Rethinking Frontier Models: The Rise of Local AI and Apple's Unified RAM Advantage

I was excited to play with Opus 4.7 this week and more than a little bit relieved that it did not in any way wow. It’s a perfectly fine model, if a bit too wordy, but it is clearly only a small step forward over its predecessor. The software engineers of the world can breath a sigh of relief that we aren’t replaceable for another few months, at least.

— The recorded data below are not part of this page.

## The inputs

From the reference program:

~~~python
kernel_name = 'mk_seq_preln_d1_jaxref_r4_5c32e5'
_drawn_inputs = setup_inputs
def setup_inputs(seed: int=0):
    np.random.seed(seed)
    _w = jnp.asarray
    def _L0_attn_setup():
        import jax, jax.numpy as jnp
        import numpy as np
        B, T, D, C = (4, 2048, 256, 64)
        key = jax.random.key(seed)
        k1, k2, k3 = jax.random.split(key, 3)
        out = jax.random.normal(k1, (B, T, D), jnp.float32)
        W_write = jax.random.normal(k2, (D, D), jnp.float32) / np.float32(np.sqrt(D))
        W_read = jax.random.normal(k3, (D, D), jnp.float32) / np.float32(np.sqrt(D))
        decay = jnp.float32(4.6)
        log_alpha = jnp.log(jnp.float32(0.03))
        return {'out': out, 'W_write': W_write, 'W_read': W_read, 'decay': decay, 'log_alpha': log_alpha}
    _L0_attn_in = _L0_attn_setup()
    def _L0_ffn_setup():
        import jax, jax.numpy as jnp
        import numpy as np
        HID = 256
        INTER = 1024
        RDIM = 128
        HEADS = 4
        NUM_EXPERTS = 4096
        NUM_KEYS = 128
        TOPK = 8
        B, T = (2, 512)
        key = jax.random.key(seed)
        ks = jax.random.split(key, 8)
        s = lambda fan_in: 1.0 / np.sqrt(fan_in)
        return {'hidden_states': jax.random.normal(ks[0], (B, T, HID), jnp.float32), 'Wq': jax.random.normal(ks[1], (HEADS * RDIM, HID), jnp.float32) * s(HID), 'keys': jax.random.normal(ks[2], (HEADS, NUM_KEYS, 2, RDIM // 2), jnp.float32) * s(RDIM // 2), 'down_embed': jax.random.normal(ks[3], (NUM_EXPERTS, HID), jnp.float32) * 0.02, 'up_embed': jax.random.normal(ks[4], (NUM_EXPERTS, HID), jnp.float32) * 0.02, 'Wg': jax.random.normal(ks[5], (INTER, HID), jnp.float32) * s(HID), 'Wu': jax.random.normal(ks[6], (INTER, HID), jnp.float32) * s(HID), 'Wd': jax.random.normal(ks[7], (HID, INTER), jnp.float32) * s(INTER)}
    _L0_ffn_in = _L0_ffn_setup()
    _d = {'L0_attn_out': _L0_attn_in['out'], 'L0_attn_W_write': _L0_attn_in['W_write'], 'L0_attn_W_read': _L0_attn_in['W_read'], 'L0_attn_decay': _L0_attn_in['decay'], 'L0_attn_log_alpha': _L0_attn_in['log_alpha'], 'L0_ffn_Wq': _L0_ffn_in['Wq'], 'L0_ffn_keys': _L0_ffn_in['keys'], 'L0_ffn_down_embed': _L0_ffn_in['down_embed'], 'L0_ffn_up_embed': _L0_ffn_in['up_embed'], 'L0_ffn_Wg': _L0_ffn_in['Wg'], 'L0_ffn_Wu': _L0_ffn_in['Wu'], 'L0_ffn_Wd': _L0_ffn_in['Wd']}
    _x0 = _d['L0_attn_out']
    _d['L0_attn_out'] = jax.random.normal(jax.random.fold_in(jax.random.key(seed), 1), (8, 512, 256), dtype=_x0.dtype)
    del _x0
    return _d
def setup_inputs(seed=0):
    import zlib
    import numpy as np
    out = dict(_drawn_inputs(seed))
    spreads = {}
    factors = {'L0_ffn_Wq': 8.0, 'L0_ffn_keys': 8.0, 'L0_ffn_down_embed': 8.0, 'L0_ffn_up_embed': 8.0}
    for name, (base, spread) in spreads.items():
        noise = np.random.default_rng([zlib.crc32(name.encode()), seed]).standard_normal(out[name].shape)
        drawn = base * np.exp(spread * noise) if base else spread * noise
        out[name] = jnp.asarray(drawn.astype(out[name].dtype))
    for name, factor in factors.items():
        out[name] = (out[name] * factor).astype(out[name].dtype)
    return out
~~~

I think this reinforces what I’ve been reading everywhere: compute for AI is getting more and more scarce which means that training new frontier models is becoming more difficult. The scaling laws of AI dictate that to build the next gen of frontier models will take exponentially more compute, and it just doesn’t exist yet, or it contends with inference. The shuttering of Sora reinforces this theory: if it wasn’t showing ROI and its compute use was high, its value decreased compared to customer demand for other products and it wasn’t worth the resources it required to use.

So where does that lead? More data centers, obviously. But building data centers is an extremely slow process because it requires so much electricity and grid buildouts take years. So where will model training go? Gemma4 gives us a hint, I think. It’s a powerful model that I can run on my own hardware (a 3090ti with 24gb VRAM), released by Google, who has been falling behind in the frontier model quality race. I think that we’re going to see local models improve dramatically this year and they’re going to be sized for consumer hardware. Qwen3.6-35B-A3B released two days ago and fits this thesis as well. It’s just not quite there yet; prefill on my hardware is too slow for my impatience, but I think this year we’re going to see more and more model drops sized for local.

If this is true, you know who wins? Apple. They’ve been building a unified RAM architecture since the m1 release in 2020 and refining it since. Every year gets a bit better. The 128gb models are extremely appealing here. No one else is doing this and it will take several years to catch up. There’s no hint that Intel is trying. I hope that AMD enters that arena in force but their Strix Halo is a big disappointment. My conspiracy theory is that Nvidia doesn’t want to release consumer hardware with enough VRAM to be useful for local models because it could eat into their data center profits, but Apple doesn’t care about that.

The problem, of course, is chip supply. Memory chip supply is projected to be scarce for quite a year or more yet. I’m hoping the squeeze resolves in 27.

One more thing: you know who’s been killing it in local model training? China. Chew on that a little.